▸ Task to complete
Set out exactly, line by line, the stretch of data below that begins at the line containing "columns 384 on." and ends at the line containing "- ACT: cell-row", with both ends kept.

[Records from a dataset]
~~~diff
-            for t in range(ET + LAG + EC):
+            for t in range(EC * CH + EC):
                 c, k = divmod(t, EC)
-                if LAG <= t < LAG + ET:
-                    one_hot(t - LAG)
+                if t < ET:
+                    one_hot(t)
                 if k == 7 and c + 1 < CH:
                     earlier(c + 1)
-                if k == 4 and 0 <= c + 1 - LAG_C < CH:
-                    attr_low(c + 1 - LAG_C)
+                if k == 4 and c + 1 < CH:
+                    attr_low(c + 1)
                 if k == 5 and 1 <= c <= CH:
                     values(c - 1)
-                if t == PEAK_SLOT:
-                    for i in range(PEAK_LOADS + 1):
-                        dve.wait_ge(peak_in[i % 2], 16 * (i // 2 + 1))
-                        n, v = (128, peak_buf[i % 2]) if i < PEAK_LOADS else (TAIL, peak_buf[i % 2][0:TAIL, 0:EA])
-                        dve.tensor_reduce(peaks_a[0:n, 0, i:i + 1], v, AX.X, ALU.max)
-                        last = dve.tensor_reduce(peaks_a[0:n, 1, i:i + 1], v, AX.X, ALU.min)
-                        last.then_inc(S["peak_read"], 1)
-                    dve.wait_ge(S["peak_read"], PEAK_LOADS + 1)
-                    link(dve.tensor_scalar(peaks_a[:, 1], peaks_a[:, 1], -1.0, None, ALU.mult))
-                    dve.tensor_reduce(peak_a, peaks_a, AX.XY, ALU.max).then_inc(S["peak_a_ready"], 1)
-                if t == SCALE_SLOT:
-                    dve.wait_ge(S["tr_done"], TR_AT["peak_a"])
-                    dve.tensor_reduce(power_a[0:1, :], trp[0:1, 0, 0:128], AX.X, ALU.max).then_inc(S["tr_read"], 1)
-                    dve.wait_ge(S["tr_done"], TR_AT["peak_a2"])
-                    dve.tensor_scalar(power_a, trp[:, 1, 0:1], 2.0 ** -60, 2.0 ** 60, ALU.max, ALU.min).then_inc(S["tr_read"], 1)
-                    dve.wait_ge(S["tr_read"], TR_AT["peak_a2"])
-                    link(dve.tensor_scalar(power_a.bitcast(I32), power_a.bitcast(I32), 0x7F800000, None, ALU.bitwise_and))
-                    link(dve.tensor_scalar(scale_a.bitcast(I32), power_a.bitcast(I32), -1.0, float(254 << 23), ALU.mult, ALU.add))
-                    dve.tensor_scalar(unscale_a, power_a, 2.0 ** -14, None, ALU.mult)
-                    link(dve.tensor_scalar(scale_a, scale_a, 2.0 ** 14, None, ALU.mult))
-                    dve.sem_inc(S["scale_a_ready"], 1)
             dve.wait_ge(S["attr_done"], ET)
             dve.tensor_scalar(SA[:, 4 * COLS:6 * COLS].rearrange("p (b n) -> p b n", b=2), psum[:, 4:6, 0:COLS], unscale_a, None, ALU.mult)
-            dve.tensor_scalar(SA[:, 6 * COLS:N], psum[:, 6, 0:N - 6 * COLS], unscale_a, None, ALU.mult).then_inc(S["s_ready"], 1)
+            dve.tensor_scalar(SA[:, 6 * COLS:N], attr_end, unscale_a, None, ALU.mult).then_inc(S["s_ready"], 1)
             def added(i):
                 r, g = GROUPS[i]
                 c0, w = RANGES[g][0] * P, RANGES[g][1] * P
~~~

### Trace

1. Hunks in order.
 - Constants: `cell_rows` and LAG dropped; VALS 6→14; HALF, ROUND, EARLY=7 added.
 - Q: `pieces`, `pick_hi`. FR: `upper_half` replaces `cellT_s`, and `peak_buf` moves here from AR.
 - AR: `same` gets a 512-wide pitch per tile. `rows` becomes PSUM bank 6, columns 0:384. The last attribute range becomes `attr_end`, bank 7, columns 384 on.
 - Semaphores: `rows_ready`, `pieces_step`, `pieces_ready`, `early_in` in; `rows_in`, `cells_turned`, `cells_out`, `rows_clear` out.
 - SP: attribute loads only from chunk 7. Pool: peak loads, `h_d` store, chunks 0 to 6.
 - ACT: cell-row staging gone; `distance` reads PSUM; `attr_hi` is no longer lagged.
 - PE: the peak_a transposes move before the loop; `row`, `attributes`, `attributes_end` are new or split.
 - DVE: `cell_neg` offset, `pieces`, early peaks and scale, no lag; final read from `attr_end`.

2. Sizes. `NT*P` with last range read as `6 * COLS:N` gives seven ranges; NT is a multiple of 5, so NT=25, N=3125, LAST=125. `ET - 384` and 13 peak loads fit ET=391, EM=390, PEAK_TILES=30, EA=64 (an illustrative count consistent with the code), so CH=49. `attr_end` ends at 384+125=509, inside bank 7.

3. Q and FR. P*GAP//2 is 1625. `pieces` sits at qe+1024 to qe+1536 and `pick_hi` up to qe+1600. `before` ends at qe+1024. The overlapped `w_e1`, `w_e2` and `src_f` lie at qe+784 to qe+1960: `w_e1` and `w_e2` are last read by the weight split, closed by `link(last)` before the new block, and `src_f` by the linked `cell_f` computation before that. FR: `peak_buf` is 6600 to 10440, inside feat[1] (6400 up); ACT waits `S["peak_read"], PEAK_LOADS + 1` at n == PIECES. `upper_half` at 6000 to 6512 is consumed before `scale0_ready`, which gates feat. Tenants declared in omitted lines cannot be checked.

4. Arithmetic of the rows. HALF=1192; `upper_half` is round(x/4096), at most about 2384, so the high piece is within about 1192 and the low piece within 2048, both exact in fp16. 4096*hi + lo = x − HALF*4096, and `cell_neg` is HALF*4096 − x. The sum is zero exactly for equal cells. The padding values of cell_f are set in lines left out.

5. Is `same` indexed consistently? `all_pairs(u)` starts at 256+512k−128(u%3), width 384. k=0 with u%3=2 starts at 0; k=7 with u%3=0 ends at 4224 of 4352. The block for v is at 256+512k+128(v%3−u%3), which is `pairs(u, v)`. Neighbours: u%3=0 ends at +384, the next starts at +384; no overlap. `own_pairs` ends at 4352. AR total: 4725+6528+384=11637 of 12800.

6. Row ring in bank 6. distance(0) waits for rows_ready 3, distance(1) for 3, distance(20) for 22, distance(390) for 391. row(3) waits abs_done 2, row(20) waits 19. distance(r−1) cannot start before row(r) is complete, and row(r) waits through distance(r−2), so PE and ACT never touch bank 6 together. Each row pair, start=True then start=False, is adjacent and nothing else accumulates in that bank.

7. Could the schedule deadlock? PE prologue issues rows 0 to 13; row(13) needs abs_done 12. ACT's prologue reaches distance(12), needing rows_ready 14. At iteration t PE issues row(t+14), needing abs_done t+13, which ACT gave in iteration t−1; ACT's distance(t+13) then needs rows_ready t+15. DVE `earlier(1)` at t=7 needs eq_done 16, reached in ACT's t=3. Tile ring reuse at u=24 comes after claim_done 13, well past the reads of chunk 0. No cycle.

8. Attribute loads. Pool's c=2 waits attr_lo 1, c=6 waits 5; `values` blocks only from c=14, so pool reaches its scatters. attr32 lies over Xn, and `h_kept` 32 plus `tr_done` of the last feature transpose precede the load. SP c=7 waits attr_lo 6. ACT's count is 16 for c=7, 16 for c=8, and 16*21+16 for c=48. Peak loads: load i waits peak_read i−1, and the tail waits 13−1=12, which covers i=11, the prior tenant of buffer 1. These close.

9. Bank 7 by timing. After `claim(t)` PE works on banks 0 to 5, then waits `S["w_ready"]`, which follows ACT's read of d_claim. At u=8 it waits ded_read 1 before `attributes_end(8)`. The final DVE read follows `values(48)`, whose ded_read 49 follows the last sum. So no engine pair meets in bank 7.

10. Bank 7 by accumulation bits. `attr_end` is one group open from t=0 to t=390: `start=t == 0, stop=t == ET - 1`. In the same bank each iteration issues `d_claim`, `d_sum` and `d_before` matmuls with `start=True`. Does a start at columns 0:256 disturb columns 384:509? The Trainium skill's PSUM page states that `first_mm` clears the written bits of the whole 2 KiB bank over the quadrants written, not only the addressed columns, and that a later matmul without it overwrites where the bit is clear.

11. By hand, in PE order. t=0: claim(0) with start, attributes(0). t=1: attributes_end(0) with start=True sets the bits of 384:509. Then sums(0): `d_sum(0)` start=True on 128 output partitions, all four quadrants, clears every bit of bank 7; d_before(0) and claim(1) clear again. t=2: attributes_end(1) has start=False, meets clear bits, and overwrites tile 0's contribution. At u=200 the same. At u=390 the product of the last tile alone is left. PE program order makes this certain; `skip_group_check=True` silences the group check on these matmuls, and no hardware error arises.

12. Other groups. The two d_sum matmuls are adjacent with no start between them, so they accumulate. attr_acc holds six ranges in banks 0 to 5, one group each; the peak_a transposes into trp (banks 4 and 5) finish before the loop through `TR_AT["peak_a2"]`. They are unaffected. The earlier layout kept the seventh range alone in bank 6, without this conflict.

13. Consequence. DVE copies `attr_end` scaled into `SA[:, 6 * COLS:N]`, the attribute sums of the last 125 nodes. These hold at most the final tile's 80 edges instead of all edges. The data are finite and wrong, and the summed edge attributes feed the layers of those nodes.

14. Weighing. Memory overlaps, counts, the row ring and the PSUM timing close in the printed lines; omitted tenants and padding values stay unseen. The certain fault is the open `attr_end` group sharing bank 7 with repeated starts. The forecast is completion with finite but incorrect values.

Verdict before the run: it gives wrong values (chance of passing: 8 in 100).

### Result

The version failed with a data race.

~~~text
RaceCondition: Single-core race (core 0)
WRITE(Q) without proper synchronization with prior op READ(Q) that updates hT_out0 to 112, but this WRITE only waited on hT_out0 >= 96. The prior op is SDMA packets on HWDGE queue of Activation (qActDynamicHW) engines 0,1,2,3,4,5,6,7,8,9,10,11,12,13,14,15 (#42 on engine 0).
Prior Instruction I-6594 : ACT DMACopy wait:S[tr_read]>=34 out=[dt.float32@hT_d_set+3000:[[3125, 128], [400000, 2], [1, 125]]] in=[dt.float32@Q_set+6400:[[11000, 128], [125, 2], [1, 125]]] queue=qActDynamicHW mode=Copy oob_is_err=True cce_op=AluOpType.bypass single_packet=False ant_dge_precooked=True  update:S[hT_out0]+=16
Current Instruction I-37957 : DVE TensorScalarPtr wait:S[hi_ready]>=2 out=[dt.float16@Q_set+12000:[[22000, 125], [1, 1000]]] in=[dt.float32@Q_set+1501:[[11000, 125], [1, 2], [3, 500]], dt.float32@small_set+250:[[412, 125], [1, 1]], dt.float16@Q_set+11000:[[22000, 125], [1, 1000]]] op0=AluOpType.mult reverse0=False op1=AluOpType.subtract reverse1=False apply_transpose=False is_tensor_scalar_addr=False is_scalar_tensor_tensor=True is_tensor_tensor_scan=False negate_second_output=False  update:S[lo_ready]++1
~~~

▸ Task result
 - AR: `same` gets a 512-wide pitch per tile. `rows` becomes PSUM bank 6, columns 0:384. The last attribute range becomes `attr_end`, bank 7, columns 384 on.
 - Semaphores: `rows_ready`, `pieces_step`, `pieces_ready`, `early_in` in; `rows_in`, `cells_turned`, `cells_out`, `rows_clear` out.
 - SP: attribute loads only from chunk 7. Pool: peak loads, `h_d` store, chunks 0 to 6.
 - ACT: cell-row staging gone; `distance` reads PSUM; `attr_hi` is no longer lagged.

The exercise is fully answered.